I do a fair amount of billable hour work in my practice. Over the years, I’ve developed a fairly simple but flexible spreadsheet for tracking my billable time. For our firm, this represents the ideal solution at present. I have taken a liking to a few different Mac billing apps out there (like Billings, Involer, Invoice, GrandTotal, and iRatchet) but each of them falls short in one way or another for our purposes. I would encourage you to give them a try, however, as your needs might be different than ours.
Early on, I would write my time down here and there, and at the end of the month, I would be gathering my snippets of billing information from all over my office and my computer – even going back over my recent emails and documents to forensically reconstruct my billable time for the month. As you can imagine, you lose a fair amount of billable time that way – both for time it takes to recreate the month, and for the work that ultimately never gets billed for because it was missed in the reconstruction.
Obviously, I needed to find a system for capturing my time contemporaneously with the work I was billing for. For a while, my solution was to keep a legal pad next to my computer and jot down my work as I was doing it. That’s not a terrible solution, but it left me at the end of the month with a good bit of work still to do. I would go over the pages of chicken scratch (yes, surprise, my handwriting is horrific), and try to give a client-by-client report to our secretary who creates and sends out our billing invoices.
Eventually, I realized that by using a spreadsheet, I could capture my time as I do the work, and, at the end of the month, we can manipulate the data in any way we want. Specifically, the data can be arranged by client or matter to give our billing secretary easy access to copy and paste the relevant information.
As most firms do, our firm bills by the tenth of an hour.
It is easy to type in the start time and end time for your tasks in the spreadsheet. The hard(er) part is to do math with the time, convert it to tenths and round it up to the next tenth. Of course, this can be done manually, which is how I used to do it, but the with power of Numbers and Excel, it can easily be done automatically – if you know the right formulas.
First, you need to make sure your start and end time columns are set to the Date and Time format. The next step is intuitive enough: subtract the start time from the end time. If that is all you do, however, your result will be something like “0.0″ because the spreadsheet doesn’t fully understand what you’re up to.
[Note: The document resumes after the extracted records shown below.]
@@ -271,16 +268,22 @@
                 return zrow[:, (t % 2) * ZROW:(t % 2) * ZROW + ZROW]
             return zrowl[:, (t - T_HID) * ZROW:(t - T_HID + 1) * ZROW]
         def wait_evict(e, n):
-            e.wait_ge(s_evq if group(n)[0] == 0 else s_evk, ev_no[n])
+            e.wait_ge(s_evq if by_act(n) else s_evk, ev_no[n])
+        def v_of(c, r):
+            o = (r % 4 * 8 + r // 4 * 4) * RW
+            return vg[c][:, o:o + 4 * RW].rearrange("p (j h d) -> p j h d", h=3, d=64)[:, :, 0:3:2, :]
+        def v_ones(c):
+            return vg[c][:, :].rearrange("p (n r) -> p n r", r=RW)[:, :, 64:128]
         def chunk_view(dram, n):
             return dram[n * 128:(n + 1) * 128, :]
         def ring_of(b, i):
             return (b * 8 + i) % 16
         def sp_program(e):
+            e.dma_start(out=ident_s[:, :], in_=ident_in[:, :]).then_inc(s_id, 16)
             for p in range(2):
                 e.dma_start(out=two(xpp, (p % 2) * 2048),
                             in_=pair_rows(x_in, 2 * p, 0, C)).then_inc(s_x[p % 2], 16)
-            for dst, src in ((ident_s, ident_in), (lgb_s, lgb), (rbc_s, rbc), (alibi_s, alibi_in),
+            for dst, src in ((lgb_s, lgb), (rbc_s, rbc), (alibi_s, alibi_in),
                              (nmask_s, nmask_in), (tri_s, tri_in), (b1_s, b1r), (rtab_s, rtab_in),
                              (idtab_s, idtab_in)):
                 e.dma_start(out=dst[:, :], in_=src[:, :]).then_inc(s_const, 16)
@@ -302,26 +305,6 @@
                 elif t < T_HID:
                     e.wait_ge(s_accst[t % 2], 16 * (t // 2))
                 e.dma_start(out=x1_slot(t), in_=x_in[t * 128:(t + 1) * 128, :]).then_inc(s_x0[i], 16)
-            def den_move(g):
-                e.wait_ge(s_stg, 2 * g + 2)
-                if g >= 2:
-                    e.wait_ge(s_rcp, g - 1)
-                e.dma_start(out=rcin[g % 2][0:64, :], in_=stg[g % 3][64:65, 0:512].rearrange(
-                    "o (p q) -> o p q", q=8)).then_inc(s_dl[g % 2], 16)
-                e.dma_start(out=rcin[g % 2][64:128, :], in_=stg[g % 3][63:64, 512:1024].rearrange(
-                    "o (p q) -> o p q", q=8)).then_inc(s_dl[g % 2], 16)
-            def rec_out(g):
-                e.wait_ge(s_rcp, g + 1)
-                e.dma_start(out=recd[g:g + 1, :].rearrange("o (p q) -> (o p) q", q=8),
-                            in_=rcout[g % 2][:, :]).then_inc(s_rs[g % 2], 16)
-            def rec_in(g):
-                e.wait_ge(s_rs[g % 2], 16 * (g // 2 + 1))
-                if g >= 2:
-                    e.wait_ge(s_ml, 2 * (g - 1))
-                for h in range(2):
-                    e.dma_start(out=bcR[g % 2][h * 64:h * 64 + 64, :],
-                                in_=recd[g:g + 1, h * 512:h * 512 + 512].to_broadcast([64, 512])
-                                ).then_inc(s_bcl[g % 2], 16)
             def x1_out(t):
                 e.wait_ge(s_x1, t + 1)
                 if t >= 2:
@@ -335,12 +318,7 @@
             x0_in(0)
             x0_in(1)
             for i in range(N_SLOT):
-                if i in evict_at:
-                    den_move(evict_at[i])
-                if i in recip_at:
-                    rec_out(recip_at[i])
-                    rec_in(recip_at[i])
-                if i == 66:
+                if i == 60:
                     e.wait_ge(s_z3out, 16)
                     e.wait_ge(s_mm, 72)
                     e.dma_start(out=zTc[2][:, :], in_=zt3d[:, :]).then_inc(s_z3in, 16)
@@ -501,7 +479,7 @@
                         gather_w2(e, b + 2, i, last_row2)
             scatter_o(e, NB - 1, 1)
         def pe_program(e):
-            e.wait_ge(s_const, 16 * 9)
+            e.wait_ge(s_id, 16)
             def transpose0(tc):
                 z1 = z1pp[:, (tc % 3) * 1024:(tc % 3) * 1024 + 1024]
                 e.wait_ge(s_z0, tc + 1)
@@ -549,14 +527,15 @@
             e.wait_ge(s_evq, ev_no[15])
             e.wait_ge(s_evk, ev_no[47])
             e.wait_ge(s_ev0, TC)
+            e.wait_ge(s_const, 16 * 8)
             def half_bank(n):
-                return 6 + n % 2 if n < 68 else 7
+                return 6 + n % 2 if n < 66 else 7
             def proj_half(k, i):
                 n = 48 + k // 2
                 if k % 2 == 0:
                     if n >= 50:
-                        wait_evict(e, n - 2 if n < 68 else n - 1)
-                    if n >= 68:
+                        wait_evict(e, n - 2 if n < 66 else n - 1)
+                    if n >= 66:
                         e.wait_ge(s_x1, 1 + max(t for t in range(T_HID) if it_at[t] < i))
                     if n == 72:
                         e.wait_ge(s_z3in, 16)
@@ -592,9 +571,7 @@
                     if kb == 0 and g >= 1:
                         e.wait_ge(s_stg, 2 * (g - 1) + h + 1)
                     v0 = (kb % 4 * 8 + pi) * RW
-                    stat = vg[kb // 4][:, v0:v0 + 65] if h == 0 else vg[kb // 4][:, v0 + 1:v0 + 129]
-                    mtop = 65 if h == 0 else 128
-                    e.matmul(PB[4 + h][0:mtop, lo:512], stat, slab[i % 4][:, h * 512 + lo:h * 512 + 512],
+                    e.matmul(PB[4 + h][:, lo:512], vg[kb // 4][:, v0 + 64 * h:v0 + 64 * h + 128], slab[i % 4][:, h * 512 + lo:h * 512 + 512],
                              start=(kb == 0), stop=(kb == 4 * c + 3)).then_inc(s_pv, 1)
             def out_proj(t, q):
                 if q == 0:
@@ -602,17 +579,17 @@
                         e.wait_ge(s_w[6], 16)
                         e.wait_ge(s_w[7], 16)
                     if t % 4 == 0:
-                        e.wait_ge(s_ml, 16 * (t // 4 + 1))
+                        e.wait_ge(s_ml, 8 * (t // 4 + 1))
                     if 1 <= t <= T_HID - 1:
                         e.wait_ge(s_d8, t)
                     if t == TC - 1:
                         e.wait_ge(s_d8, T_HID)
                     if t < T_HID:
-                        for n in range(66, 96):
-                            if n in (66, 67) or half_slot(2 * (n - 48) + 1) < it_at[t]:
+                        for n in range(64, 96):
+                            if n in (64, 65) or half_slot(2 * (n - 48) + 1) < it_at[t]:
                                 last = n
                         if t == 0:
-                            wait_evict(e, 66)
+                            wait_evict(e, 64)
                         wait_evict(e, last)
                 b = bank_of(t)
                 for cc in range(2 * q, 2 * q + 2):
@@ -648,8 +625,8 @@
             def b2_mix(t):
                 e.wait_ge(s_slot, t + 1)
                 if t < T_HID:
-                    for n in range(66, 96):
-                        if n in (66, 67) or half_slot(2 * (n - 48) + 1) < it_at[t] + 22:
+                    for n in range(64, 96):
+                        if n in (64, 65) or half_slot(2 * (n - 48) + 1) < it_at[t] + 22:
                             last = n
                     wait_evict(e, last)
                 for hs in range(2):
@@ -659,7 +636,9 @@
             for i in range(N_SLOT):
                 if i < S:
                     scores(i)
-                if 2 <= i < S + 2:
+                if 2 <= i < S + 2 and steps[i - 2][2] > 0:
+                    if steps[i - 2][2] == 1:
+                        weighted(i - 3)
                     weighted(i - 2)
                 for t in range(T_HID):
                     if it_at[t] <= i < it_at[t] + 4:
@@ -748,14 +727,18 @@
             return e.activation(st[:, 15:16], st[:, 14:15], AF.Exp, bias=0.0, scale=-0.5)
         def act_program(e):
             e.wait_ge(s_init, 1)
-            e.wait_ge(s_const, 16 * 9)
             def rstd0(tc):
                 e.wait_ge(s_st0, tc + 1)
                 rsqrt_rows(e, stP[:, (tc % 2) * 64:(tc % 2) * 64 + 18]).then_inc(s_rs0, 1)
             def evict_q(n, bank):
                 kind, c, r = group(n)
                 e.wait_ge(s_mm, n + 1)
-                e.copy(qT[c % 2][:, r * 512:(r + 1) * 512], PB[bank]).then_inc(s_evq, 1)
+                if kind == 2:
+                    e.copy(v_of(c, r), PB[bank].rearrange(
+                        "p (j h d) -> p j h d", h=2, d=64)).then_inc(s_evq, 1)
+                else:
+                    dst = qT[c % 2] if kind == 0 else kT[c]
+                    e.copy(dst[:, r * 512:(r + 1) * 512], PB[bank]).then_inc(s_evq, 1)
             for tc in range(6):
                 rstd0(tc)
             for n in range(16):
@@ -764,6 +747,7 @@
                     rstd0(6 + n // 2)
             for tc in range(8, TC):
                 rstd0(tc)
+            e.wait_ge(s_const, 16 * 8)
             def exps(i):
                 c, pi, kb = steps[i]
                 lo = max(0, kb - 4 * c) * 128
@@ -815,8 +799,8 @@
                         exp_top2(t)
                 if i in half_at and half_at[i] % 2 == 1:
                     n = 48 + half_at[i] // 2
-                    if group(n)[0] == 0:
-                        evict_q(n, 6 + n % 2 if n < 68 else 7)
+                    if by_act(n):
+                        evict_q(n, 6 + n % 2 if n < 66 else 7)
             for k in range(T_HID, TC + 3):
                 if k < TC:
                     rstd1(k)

Multiplying the whole answer by 24 will give you a decimal representation of the time. But, you’re not done yet. At this point, you may get an answer like 0.717. You could just set the decimal places to 1 in the cell format settings, but that would round to the nearest tenth, rather than rounding up. The solution is to add the ROUNDUP operator to the beginning of the formula. To tell the spreadsheet what decimal place to round up to, add a “,1″ to the end of the formula.
In the end, your formula for calculating time to the tenth of an hour, rounding up, is “=ROUNDUP((B1-A1)*24,1)” where B1 is your end time and A1 is your start time.
So, without further ado, here are two templates for tracking your billable time:
One final tip: I have found that in order for me to practically capture my time as I do the work, I need to have the spreadsheet very quickly accessible. The way I accomplished this was to put the billing document in my dock. Just drag the document from where ever you keep it to the right side of the dock (where your “stacks” folders are kept), and it will stay in the dock for one click access to your timesheet.
Adam, thank you for the tips and the templates. In my solo practice we use timesolv (an online billing solution), but sometimes it’s not flexible enough for court presentation of our fees. Your template will fill in those gaps for us.
Hi Esquiremac
I admire your spreadsheet. It is ingenious, quick and easy to use. However, I use RTG billing software because it does two things for me. First, I can start it and select a project to assign time to and then RTG gets out of the way, keeps track of time spent, and comes back when I want it. Second, it will take my time and convert it into billing documents, which step is still requred by an Excel program. Selecting the project is a littlle time consuming, but I don’t have to rename it each time.
Thanks for sharing your efforts.
Regards,
John
I was doing exactly this before I moved over to a timekeeper solution. It would easily calculate my time from my start and end times, rounding up to the tenth of an hour. Worked pretty well too, but I got tired of adding up all my time at the end.
This is fantastic! I charge flat rate fees for most of my work, but occasionally need to keep track of billable hours. As a newly-solo attorney I haven’t needed or wanted to pay the hefty price tags for all the software out there has to offer. This suits my needs perfectly for the time being. Thank you!
I’d like to recommend Time59 (http://www.time59.com) for your billing. It is web-based, handles trust accounting and is very reasonably priced.
Yeah cheers for all the heads up, oh, and I can relate to you Isaac I use timesolv where I work – and it drives me silly sometimes – the flexibility is kind of annoying, not only that, but I have the UI.
Grr, anyway, thank you for the advice
Regards,
Jakk
Thanks Mac,
My field of work is entirely different but this template is awesome.
I’ve also tried a lot of different solutions and at the end spreadsheet seems like the best way to go for tracking these things.